> ASSIGNMENT
Repeat every record below, word for word.

*** INFORMATION SHOWN ***

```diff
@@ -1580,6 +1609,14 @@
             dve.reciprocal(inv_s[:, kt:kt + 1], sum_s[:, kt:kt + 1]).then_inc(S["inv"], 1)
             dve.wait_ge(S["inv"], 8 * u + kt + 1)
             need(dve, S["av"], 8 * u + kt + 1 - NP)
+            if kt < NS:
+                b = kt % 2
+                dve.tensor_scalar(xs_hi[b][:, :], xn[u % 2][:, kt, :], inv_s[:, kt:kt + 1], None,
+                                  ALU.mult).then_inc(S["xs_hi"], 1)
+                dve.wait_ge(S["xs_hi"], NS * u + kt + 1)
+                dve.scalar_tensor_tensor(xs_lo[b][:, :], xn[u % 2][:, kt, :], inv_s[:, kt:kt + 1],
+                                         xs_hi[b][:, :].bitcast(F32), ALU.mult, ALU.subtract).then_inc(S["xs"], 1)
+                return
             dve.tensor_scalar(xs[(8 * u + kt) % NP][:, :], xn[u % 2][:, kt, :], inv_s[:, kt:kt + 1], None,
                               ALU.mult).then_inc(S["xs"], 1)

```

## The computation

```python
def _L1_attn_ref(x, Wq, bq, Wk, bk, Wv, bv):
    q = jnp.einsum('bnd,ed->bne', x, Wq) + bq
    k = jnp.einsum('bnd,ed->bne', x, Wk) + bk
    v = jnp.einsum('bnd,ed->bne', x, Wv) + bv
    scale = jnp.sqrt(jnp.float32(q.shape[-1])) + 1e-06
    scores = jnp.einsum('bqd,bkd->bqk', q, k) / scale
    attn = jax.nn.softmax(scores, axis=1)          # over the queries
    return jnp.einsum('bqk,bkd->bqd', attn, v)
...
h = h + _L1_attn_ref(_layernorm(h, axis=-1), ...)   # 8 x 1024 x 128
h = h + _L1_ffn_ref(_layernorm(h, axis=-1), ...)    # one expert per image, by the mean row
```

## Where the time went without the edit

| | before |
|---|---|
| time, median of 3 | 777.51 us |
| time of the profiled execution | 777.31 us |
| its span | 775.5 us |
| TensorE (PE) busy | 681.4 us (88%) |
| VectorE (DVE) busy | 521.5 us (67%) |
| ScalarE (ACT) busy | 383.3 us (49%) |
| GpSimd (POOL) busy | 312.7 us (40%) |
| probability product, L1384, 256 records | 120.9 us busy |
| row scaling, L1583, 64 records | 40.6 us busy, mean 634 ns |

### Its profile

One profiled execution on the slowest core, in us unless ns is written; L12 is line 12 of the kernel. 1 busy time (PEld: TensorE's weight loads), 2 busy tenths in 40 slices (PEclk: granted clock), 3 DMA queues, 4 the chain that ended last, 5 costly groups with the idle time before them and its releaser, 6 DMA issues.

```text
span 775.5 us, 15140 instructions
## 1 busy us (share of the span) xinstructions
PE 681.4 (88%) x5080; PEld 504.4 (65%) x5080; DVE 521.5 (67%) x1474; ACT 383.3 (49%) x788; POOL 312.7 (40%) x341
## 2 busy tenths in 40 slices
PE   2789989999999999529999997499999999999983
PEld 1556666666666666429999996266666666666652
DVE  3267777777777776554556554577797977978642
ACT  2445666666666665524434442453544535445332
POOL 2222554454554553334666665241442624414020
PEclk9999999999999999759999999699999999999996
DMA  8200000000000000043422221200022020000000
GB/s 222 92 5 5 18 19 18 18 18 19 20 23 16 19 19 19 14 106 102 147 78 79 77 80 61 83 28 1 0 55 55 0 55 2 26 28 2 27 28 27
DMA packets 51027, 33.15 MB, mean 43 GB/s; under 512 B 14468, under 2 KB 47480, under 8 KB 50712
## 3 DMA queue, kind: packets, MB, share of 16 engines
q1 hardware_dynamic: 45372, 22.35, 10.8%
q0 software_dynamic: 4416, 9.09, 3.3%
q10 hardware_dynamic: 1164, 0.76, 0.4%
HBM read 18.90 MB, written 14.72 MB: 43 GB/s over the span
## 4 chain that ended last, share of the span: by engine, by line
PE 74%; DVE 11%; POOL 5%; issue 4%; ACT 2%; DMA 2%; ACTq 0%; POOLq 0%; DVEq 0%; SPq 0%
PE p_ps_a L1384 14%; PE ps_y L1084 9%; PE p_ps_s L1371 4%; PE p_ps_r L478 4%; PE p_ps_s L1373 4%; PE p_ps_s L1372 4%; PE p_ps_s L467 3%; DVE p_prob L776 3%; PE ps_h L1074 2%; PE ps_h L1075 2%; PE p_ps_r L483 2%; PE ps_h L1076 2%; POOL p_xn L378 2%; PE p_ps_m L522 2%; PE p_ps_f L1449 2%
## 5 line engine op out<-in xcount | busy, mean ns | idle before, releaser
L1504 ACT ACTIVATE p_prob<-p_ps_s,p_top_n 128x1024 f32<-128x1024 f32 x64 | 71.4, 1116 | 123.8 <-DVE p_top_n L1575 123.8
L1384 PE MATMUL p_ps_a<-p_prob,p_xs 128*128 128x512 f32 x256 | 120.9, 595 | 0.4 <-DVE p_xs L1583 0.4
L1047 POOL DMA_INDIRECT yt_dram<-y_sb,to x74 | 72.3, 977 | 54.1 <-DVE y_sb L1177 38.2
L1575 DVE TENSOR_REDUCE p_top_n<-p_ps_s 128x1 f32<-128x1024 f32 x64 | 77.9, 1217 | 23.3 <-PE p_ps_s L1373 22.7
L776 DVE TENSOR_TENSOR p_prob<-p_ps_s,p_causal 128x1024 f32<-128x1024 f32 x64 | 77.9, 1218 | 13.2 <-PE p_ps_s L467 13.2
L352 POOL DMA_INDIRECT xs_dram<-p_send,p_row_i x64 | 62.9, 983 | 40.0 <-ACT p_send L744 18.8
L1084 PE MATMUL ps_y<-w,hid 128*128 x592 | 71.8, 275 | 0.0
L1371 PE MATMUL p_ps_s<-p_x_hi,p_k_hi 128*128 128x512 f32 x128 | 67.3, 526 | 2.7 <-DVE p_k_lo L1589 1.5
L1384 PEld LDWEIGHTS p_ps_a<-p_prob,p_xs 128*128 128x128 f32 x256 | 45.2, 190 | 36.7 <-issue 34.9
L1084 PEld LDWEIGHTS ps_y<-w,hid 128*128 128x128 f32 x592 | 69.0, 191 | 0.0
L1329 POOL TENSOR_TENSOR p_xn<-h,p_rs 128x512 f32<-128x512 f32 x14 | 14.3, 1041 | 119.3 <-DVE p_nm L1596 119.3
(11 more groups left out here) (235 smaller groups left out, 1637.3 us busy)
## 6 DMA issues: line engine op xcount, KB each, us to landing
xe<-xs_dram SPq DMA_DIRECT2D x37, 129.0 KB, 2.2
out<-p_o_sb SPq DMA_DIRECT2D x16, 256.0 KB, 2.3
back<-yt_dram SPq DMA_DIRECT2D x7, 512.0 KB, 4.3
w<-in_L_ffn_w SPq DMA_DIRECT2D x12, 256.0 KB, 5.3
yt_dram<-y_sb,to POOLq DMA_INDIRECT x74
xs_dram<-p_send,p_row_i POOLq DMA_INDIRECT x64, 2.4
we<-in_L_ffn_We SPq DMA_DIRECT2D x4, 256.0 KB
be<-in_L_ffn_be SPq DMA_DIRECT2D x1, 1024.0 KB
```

*** End of INFORMATION SHOWN ***

> RESULT FOR THIS EXERCISE
```diff
@@ -1580,6 +1609,14 @@
             dve.reciprocal(inv_s[:, kt:kt + 1], sum_s[:, kt:kt + 1]).then_inc(S["inv"], 1)
             dve.wait_ge(S["inv"], 8 * u + kt + 1)
             need(dve, S["av"], 8 * u + kt + 1 - NP)
+            if kt < NS:
+                b = kt % 2
+                dve.tensor_scalar(xs_hi[b][:, :], xn[u % 2][:, kt, :], inv_s[:, kt:kt + 1], None,
+                                  ALU.mult).then_inc(S["xs_hi"], 1)
+                dve.wait_ge(S["xs_hi"], NS * u + kt + 1)
+                dve.scalar_tensor_tensor(xs_lo[b][:, :], xn[u % 2][:, kt, :], inv_s[:, kt:kt + 1],
+                                         xs_hi[b][:, :].bitcast(F32), ALU.mult, ALU.subtract).then_inc(S["xs"], 1)
+                return
             dve.tensor_scalar(xs[(8 * u + kt) % NP][:, :], xn[u % 2][:, kt, :], inv_s[:, kt:kt + 1], None,
                               ALU.mult).then_inc(S["xs"], 1)

```

## The computation

```python
def _L1_attn_ref(x, Wq, bq, Wk, bk, Wv, bv):
    q = jnp.einsum('bnd,ed->bne', x, Wq) + bq
    k = jnp.einsum('bnd,ed->bne', x, Wk) + bk
    v = jnp.einsum('bnd,ed->bne', x, Wv) + bv
    scale = jnp.sqrt(jnp.float32(q.shape[-1])) + 1e-06
    scores = jnp.einsum('bqd,bkd->bqk', q, k) / scale
    attn = jax.nn.softmax(scores, axis=1)          # over the queries
    return jnp.einsum('bqk,bkd->bqd', attn, v)
...
h = h + _L1_attn_ref(_layernorm(h, axis=-1), ...)   # 8 x 1024 x 128
h = h + _L1_ffn_ref(_layernorm(h, axis=-1), ...)    # one expert per image, by the mean row
```

## Where the time went without the edit

| | before |
|---|---|
| time, median of 3 | 777.51 us |
| time of the profiled execution | 777.31 us |
| its span | 775.5 us |
| TensorE (PE) busy | 681.4 us (88%) |
| VectorE (DVE) busy | 521.5 us (67%) |
| ScalarE (ACT) busy | 383.3 us (49%) |
| GpSimd (POOL) busy | 312.7 us (40%) |
| probability product, L1384, 256 records | 120.9 us busy |
| row scaling, L1583, 64 records | 40.6 us busy, mean 634 ns |

### Its profile

One profiled execution on the slowest core, in us unless ns is written; L12 is line 12 of the kernel. 1 busy time (PEld: TensorE's weight loads), 2 busy tenths in 40 slices (PEclk: granted clock), 3 DMA queues, 4 the chain that ended last, 5 costly groups with the idle time before them and its releaser, 6 DMA issues.

```text
span 775.5 us, 15140 instructions
## 1 busy us (share of the span) xinstructions
PE 681.4 (88%) x5080; PEld 504.4 (65%) x5080; DVE 521.5 (67%) x1474; ACT 383.3 (49%) x788; POOL 312.7 (40%) x341
## 2 busy tenths in 40 slices
PE   2789989999999999529999997499999999999983
PEld 1556666666666666429999996266666666666652
DVE  3267777777777776554556554577797977978642
ACT  2445666666666665524434442453544535445332
POOL 2222554454554553334666665241442624414020
PEclk9999999999999999759999999699999999999996
DMA  8200000000000000043422221200022020000000
GB/s 222 92 5 5 18 19 18 18 18 19 20 23 16 19 19 19 14 106 102 147 78 79 77 80 61 83 28 1 0 55 55 0 55 2 26 28 2 27 28 27
DMA packets 51027, 33.15 MB, mean 43 GB/s; under 512 B 14468, under 2 KB 47480, under 8 KB 50712
## 3 DMA queue, kind: packets, MB, share of 16 engines
q1 hardware_dynamic: 45372, 22.35, 10.8%
q0 software_dynamic: 4416, 9.09, 3.3%
q10 hardware_dynamic: 1164, 0.76, 0.4%
HBM read 18.90 MB, written 14.72 MB: 43 GB/s over the span
## 4 chain that ended last, share of the span: by engine, by line
PE 74%; DVE 11%; POOL 5%; issue 4%; ACT 2%; DMA 2%; ACTq 0%; POOLq 0%; DVEq 0%; SPq 0%
PE p_ps_a L1384 14%; PE ps_y L1084 9%; PE p_ps_s L1371 4%; PE p_ps_r L478 4%; PE p_ps_s L1373 4%; PE p_ps_s L1372 4%; PE p_ps_s L467 3%; DVE p_prob L776 3%; PE ps_h L1074 2%; PE ps_h L1075 2%; PE p_ps_r L483 2%; PE ps_h L1076 2%; POOL p_xn L378 2%; PE p_ps_m L522 2%; PE p_ps_f L1449 2%
## 5 line engine op out<-in xcount | busy, mean ns | idle before, releaser
L1504 ACT ACTIVATE p_prob<-p_ps_s,p_top_n 128x1024 f32<-128x1024 f32 x64 | 71.4, 1116 | 123.8 <-DVE p_top_n L1575 123.8
L1384 PE MATMUL p_ps_a<-p_prob,p_xs 128*128 128x512 f32 x256 | 120.9, 595 | 0.4 <-DVE p_xs L1583 0.4
L1047 POOL DMA_INDIRECT yt_dram<-y_sb,to x74 | 72.3, 977 | 54.1 <-DVE y_sb L1177 38.2
L1575 DVE TENSOR_REDUCE p_top_n<-p_ps_s 128x1 f32<-128x1024 f32 x64 | 77.9, 1217 | 23.3 <-PE p_ps_s L1373 22.7
L776 DVE TENSOR_TENSOR p_prob<-p_ps_s,p_causal 128x1024 f32<-128x1024 f32 x64 | 77.9, 1218 | 13.2 <-PE p_ps_s L467 13.2
L352 POOL DMA_INDIRECT xs_dram<-p_send,p_row_i x64 | 62.9, 983 | 40.0 <-ACT p_send L744 18.8
L1084 PE MATMUL ps_y<-w,hid 128*128 x592 | 71.8, 275 | 0.0
L1371 PE MATMUL p_ps_s<-p_x_hi,p_k_hi 128*128 128x512 f32 x128 | 67.3, 526 | 2.7 <-DVE p_k_lo L1589 1.5
L1384 PEld LDWEIGHTS p_ps_a<-p_prob,p_xs 128*128 128x128 f32 x256 | 45.2, 190 | 36.7 <-issue 34.9
L1084 PEld LDWEIGHTS ps_y<-w,hid 128*128 128x128 f32 x592 | 69.0, 191 | 0.0
L1329 POOL TENSOR_TENSOR p_xn<-h,p_rs 128x512 f32<-128x512 f32 x14 | 14.3, 1041 | 119.3 <-DVE p_nm L1596 119.3
(11 more groups left out here) (235 smaller groups left out, 1637.3 us busy)
## 6 DMA issues: line engine op xcount, KB each, us to landing
xe<-xs_dram SPq DMA_DIRECT2D x37, 129.0 KB, 2.2
out<-p_o_sb SPq DMA_DIRECT2D x16, 256.0 KB, 2.3
back<-yt_dram SPq DMA_DIRECT2D x7, 512.0 KB, 4.3
w<-in_L_ffn_w SPq DMA_DIRECT2D x12, 256.0 KB, 5.3
yt_dram<-y_sb,to POOLq DMA_INDIRECT x74
xs_dram<-p_send,p_row_i POOLq DMA_INDIRECT x64, 2.4
we<-in_L_ffn_We SPq DMA_DIRECT2D x4, 256.0 KB
be<-in_L_ffn_be SPq DMA_DIRECT2D x1, 1024.0 KB
```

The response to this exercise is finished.